Consider again three doors, one hiding a car. The contestant is asked to pick either one of the three doors, or two of them. What is the best choice?

Obviously, the contestant should better choose two doors, rather than one. Since if she thinks that the car is behind door number three, choosing also door number one will only double the chances to win.

But how is this related to the Monty Hall problem? Well, it is, because if you play the Monty Hall problem, you can pick two doors, but then tell Monty, you just tell you picked the remaining one. When Monty asks if you want to switch, then you switch to the other two doors, and since one is already open, you choose the remaining one. This means that choosing a door and switching is equivalent to choosing the other two doors.

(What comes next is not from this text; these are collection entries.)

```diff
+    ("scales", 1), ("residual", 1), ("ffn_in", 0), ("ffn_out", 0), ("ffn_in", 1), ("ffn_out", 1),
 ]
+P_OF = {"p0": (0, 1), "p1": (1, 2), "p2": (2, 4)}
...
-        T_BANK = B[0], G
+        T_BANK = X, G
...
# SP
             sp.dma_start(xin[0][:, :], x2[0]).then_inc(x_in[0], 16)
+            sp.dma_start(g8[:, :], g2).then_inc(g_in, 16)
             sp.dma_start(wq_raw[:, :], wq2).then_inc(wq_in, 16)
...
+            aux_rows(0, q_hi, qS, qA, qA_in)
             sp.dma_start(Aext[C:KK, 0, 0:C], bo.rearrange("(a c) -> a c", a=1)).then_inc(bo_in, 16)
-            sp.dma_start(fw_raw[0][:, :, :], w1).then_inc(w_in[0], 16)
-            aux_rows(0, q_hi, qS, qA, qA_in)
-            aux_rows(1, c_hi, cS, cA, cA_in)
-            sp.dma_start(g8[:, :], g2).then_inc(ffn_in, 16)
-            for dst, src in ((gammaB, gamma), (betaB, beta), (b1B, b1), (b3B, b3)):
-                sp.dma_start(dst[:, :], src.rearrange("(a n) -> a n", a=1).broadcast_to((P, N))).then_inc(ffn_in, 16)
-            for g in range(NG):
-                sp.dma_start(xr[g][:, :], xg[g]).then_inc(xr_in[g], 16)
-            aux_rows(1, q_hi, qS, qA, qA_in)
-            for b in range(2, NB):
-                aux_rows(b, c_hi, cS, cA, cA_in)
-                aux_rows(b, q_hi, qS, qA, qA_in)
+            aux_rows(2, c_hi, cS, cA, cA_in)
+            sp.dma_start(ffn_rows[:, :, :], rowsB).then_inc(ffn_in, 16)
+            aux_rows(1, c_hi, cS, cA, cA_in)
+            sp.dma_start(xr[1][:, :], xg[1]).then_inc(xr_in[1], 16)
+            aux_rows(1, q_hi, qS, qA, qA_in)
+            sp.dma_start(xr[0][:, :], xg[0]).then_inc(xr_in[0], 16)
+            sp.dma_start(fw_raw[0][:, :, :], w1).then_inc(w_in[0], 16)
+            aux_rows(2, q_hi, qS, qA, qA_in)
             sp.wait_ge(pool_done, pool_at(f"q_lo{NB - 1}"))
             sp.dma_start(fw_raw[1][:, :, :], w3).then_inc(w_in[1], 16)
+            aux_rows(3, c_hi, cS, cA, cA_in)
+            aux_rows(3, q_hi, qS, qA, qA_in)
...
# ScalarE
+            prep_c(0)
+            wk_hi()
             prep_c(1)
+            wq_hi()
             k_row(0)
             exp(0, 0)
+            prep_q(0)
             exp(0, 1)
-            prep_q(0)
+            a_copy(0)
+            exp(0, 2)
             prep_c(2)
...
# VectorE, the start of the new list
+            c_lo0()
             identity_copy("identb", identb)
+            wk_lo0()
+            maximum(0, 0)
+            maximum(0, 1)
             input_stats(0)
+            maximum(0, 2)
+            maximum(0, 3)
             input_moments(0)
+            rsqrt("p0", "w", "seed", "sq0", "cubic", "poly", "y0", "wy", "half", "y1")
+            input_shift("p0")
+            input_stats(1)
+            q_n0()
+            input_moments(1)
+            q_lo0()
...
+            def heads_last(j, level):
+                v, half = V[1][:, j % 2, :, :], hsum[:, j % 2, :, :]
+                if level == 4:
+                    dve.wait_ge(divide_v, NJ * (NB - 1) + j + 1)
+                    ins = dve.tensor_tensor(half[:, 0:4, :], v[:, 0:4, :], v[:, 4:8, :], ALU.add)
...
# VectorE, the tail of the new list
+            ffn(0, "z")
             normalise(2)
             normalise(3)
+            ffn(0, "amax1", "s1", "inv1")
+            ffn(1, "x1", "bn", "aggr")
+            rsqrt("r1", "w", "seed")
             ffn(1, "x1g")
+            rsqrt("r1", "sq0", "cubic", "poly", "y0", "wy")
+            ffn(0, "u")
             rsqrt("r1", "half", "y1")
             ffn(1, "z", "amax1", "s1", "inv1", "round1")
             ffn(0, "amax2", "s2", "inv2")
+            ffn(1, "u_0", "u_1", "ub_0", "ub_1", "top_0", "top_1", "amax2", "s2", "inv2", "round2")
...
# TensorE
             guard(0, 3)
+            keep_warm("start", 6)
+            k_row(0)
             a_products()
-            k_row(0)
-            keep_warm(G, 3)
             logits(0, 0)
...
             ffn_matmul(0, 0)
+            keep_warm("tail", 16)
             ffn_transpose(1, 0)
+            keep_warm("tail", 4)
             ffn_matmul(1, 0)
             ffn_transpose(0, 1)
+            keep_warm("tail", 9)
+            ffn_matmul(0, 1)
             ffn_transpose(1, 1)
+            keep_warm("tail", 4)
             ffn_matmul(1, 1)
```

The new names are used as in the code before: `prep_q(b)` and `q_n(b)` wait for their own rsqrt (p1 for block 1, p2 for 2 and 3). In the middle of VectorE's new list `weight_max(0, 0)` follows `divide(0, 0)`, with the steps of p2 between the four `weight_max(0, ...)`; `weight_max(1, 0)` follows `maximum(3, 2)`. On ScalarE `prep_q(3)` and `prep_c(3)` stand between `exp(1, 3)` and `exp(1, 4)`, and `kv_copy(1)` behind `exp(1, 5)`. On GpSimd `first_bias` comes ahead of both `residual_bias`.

So the Monty Hall problem is actually equivalent to having to choose one or two doors. Not switching is equivalent to choosing one door, and switching is equivalent to choosing two doors. So switching gives indeed probability $2/3$.

## 3 comments:

I did not believe the story that established scientists did not get the correct explanation until it happened to me. I will not name names, but I found it impossible once to explain the correct solution to some well established scientist. No matter what argument I gave I could not get the point across.

You will similarly get resistance from people who accept this explanation, when they are told that it is wrong. Paul Erdős accepted the correct answer when shown a simulation of it. What he did that was unusual, was to accept that correct solution without being shown what was wrong with his own. And note that just getting the right answer does not make a solution correct.

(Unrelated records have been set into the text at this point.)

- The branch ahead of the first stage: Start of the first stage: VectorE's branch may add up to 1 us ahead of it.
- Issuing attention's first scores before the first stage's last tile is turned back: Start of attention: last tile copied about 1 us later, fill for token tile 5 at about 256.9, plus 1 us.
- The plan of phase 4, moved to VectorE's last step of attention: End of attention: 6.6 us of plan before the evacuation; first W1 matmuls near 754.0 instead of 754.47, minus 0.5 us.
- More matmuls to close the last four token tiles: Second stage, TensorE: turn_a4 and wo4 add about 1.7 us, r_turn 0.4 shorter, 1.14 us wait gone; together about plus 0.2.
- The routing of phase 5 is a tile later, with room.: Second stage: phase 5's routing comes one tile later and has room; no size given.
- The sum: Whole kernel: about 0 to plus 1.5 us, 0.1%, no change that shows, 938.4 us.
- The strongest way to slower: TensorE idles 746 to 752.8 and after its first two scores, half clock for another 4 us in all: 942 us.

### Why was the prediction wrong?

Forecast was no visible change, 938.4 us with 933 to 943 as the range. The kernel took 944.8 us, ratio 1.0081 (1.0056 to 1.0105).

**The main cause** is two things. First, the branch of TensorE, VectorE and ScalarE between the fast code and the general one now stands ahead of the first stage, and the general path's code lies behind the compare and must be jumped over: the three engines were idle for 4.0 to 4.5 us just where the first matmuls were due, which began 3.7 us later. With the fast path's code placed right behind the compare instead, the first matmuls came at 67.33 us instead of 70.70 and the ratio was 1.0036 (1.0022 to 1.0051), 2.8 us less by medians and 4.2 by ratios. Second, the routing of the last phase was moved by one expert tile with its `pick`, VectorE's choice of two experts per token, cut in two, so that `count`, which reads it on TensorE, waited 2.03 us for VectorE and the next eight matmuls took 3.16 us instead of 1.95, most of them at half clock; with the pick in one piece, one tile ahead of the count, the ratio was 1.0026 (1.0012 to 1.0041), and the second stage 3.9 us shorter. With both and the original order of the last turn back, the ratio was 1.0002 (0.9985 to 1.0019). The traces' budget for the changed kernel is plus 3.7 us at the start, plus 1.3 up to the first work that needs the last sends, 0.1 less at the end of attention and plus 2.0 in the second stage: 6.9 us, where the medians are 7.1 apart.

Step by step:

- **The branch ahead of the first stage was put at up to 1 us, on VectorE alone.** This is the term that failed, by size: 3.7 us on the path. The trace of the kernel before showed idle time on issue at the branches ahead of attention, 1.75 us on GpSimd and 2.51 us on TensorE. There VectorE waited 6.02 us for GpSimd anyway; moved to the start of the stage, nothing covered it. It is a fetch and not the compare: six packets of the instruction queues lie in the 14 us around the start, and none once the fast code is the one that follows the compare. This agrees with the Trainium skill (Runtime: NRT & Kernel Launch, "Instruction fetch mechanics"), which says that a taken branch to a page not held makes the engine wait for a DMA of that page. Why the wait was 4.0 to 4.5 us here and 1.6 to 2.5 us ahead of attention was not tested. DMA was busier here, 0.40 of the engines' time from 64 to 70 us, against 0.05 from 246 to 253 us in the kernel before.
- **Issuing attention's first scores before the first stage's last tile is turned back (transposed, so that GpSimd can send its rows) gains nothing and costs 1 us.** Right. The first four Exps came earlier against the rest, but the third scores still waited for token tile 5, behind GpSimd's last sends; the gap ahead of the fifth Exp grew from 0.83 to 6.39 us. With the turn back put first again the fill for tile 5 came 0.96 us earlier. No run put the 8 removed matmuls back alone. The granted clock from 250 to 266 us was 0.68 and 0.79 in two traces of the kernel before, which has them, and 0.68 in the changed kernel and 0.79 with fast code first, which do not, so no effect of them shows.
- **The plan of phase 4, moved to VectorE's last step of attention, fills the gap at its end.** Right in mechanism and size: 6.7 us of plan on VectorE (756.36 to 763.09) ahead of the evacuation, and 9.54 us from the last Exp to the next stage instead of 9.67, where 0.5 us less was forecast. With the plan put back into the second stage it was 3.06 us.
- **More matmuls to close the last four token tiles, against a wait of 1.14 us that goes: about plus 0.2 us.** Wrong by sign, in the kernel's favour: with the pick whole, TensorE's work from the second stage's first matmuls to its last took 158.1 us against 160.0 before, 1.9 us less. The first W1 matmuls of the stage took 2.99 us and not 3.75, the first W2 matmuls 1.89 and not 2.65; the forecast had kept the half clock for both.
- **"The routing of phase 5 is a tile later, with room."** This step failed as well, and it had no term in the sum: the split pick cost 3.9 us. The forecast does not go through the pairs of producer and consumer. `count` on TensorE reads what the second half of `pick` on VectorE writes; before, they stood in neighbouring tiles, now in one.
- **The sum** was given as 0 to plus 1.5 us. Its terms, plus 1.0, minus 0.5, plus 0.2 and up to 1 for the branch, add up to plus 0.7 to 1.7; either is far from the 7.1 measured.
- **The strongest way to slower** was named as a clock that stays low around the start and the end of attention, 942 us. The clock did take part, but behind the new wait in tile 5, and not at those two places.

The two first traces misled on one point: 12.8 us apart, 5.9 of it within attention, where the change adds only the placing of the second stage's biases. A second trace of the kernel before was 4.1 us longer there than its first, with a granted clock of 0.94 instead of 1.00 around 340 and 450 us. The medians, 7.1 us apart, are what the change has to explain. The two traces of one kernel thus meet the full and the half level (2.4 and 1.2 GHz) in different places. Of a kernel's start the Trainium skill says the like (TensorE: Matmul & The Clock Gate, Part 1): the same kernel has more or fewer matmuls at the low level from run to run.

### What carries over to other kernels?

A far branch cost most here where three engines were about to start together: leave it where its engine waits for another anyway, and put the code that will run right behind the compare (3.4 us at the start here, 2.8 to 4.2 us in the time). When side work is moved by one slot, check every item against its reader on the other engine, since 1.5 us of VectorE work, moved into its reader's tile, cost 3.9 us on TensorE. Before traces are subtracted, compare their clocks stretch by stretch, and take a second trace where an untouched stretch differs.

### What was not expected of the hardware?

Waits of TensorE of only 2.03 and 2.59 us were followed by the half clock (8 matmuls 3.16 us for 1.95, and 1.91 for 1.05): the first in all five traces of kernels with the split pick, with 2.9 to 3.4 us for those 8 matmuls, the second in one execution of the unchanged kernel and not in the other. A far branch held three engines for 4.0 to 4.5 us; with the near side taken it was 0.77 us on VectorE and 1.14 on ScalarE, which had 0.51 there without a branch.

Make a slight change to the original problem: Monty Hall always opens the highest-numbered door that he can. 1/3 of the time he won't be able to, so he will open the lower-numbered of the two you didn't pick. If you see that happen, knowing his favoritism, then you will know where the car is with 100% certainty. Your original door has a 0% chance to win.

The point isn't that Monty has such a bias, or that if he does you know about it. The point is that how he chooses between the two doors can change the probability of your original door from 1/3 to something else. Both solutions above (Marilyn vos Savant's, and Cristi Stoica's) are wrong even though they get the right answer, because they are based on the incorrect assertion that your original probability can't change. People refuse to accept both, whether or not they realize why, because they are based on an assertion and not a proof.

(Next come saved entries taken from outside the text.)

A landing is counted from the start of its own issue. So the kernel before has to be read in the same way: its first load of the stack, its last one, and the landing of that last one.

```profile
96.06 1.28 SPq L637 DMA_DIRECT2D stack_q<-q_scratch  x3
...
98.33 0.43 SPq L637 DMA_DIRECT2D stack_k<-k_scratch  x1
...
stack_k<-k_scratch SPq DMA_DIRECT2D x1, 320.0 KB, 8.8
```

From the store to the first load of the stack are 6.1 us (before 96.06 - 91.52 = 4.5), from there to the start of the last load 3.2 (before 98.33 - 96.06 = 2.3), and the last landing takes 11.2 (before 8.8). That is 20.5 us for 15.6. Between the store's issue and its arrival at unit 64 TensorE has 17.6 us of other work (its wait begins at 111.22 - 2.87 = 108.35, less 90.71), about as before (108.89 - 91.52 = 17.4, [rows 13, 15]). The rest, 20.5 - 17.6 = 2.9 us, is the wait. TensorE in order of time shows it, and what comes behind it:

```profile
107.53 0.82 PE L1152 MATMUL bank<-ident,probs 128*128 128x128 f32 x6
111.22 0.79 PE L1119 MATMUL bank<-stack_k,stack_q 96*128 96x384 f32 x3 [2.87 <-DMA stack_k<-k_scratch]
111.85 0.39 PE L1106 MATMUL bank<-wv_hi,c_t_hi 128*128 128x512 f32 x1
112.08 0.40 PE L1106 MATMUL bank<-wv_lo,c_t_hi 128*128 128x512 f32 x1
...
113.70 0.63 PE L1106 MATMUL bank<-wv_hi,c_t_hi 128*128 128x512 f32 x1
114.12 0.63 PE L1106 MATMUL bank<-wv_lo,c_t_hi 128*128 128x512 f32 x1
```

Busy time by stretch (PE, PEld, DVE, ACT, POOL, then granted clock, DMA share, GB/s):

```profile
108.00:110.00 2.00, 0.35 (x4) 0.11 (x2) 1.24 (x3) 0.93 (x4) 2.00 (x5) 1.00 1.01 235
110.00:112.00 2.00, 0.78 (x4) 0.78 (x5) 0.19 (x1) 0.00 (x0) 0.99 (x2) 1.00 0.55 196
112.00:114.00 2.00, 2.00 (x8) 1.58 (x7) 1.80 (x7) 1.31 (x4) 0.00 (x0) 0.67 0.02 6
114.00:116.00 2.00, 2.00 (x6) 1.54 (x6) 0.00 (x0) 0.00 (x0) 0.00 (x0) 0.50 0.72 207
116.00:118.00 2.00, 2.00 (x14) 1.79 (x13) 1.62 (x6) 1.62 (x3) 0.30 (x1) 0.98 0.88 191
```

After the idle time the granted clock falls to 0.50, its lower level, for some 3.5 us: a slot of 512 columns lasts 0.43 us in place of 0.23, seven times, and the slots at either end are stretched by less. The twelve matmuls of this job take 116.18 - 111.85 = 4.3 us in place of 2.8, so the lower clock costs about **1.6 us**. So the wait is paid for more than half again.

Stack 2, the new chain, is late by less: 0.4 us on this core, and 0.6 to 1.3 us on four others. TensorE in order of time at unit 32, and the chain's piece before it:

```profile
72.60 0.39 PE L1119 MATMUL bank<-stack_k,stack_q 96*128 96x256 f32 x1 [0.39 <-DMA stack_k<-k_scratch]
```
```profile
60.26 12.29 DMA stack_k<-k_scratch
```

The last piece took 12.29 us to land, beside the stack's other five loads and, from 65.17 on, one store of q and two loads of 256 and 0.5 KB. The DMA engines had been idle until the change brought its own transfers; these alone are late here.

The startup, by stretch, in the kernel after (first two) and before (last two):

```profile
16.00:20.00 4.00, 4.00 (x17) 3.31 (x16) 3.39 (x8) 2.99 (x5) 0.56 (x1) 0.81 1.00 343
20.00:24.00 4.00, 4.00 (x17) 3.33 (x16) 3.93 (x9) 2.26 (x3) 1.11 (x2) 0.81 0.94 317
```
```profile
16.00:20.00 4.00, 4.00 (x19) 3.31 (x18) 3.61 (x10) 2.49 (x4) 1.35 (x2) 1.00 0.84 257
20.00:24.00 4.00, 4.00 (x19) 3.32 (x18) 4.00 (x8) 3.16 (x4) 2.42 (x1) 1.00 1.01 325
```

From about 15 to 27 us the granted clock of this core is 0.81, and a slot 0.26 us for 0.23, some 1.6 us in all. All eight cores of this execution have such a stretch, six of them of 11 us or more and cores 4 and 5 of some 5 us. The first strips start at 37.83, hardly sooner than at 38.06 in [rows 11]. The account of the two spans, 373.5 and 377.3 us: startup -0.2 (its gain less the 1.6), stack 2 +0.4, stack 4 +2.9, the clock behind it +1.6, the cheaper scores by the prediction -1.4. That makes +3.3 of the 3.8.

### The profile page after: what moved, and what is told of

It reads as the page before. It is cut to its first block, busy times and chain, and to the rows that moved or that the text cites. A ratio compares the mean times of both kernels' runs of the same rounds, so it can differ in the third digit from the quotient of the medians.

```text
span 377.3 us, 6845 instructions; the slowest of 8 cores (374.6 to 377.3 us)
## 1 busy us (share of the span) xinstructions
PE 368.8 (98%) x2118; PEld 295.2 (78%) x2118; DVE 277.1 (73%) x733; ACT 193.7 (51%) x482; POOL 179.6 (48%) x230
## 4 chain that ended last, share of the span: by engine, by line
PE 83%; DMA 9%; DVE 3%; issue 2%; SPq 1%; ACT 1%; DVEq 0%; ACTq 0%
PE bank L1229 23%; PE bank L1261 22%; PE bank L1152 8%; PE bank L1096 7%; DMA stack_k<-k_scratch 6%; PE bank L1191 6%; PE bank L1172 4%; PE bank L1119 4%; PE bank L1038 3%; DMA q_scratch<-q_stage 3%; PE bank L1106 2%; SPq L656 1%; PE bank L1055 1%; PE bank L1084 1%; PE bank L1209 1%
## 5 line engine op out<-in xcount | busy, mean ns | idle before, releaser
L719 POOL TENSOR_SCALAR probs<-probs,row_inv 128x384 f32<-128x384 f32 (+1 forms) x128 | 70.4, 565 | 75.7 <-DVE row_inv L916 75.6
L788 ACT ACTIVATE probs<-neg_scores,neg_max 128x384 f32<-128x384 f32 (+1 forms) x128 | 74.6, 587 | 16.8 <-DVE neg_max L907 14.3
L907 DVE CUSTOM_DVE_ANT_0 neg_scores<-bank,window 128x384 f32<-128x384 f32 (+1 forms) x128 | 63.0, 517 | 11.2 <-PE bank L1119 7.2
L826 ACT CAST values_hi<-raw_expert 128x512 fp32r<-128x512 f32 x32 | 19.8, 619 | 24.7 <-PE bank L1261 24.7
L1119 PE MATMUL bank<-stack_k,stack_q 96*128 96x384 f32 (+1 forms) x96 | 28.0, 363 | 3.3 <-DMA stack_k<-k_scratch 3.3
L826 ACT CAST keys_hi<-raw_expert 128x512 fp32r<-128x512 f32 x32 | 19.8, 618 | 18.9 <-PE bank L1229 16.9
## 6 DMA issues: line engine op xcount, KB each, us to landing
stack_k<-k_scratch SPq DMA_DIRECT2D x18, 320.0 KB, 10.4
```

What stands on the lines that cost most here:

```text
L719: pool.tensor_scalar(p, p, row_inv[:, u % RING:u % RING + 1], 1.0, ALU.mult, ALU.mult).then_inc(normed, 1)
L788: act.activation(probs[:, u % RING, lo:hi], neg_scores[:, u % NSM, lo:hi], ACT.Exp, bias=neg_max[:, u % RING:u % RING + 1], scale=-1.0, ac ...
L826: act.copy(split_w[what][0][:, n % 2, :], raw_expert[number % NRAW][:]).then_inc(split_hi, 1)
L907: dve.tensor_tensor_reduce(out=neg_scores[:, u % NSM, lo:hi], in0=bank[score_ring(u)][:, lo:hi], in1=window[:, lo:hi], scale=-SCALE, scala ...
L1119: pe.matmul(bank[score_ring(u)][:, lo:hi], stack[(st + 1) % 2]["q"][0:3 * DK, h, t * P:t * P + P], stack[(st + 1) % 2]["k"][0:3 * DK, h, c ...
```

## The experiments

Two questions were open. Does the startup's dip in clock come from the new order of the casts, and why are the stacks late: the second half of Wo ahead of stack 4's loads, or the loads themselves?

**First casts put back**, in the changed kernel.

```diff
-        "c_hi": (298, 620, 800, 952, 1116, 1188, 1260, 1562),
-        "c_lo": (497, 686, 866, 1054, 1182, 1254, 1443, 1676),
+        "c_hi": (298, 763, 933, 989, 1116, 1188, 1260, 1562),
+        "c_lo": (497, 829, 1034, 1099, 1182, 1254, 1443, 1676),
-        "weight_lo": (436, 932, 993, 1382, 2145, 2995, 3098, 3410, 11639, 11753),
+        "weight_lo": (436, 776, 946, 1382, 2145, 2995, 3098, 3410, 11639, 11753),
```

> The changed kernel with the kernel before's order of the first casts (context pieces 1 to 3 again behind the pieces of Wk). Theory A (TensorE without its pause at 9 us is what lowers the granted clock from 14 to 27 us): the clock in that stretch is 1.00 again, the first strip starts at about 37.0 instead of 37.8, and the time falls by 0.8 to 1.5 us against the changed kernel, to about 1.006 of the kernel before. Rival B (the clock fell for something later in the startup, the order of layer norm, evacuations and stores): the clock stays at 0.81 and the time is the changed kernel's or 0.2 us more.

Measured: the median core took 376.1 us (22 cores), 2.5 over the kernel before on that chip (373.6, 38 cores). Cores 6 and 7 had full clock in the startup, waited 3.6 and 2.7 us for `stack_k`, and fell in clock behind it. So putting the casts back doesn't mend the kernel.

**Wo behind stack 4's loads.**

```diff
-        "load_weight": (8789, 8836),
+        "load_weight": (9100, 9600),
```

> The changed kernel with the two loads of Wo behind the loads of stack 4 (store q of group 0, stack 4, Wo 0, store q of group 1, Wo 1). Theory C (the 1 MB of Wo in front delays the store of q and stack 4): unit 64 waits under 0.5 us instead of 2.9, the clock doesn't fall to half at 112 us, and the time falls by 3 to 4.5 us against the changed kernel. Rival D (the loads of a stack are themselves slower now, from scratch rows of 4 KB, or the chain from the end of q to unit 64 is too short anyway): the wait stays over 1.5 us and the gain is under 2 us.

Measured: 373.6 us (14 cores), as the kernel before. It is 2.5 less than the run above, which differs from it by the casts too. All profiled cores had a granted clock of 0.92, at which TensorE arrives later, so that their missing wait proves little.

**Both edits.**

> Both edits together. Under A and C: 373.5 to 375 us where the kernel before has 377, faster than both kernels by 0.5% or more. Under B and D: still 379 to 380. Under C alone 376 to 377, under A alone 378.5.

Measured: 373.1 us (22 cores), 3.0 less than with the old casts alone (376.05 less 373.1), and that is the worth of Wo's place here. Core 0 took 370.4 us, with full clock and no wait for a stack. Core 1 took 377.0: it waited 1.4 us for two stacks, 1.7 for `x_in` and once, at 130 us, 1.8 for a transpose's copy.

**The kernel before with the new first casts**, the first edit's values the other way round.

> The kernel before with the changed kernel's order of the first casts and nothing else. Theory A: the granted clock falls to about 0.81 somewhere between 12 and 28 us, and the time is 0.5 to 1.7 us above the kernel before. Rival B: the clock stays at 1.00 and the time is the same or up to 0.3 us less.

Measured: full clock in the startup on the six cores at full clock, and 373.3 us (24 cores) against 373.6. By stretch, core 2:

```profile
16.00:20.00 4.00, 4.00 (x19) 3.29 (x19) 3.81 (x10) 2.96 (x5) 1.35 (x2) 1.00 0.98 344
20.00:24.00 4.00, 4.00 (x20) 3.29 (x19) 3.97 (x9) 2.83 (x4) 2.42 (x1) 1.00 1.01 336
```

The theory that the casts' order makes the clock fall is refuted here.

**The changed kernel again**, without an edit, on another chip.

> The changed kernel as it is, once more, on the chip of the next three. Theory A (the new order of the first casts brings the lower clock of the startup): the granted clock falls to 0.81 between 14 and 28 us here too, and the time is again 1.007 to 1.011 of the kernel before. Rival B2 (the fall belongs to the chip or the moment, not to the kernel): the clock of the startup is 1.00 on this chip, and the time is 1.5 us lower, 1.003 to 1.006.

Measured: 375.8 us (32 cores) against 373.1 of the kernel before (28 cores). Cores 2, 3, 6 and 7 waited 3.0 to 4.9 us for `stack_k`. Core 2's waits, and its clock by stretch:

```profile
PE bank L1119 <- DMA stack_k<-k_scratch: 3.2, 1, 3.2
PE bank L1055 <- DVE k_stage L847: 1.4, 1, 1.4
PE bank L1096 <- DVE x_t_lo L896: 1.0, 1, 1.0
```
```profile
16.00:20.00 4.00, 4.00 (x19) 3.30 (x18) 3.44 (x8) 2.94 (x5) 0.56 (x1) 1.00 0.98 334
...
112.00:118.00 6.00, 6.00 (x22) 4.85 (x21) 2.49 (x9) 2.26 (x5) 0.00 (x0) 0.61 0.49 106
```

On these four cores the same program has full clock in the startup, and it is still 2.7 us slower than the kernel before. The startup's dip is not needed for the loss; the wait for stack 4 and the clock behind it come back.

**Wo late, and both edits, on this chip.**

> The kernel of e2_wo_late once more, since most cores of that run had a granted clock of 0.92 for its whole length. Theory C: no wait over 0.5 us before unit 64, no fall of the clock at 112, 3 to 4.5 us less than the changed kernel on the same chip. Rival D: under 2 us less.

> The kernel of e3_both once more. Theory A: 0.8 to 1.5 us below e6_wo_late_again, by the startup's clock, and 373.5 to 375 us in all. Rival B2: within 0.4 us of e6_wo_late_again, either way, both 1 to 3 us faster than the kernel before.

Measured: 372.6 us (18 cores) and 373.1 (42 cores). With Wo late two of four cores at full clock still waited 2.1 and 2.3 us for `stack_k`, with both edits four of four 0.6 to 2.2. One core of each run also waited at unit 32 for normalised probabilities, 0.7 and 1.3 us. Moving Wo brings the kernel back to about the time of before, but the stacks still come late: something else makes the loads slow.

The correct solution is that if you originally pick a goat, Monty Hall has no choice about what door to open. But half (assuming no biases) of the time you start with the car, Monty would have opened a different door than he did. Making you door half as likely to have the car, once a goat is revealed, as the third door.

JeffJo,

You say about Erdős "What he did that was unusual, was to accept that correct solution without being shown what was wrong with his own." I think an answer explaining why you should change the door also explains pretty well why the fifty-fifty answer is wrong, so I doubt that what you said about Erdős is true. About the rest of your comment, if you "Make a slight change to the original problem", then of course the solution have to be changed too :). Suppose that Monty always opens the smallest-numbered door. Then your solution will be wrong 100% of cases. Of course there are other ways he could choose what door to open, ways that can be guessed after a number of trials too. To each of Monty's possible strategies favoring the highest-numbered doors, there is one favoring the lower-numbered doors with the same probability. So Monty's possible strategies balance each other, just as if his choices would be random. When Monty's choice is random, or even when he has a strategy like the one you described, but you have no information about it, vos Savant's solution is correct, and this was all about. And the simulation shown to Erdős was assuming Monty's choice is random too. Your (mistaken) argument can be generalized to any problem of probabilities. Just bias consistently the data, and you will think that the solution offered by the theory of probabilities to the problem is wrong! But the same theory of probabilities also knows how to deal with biased data.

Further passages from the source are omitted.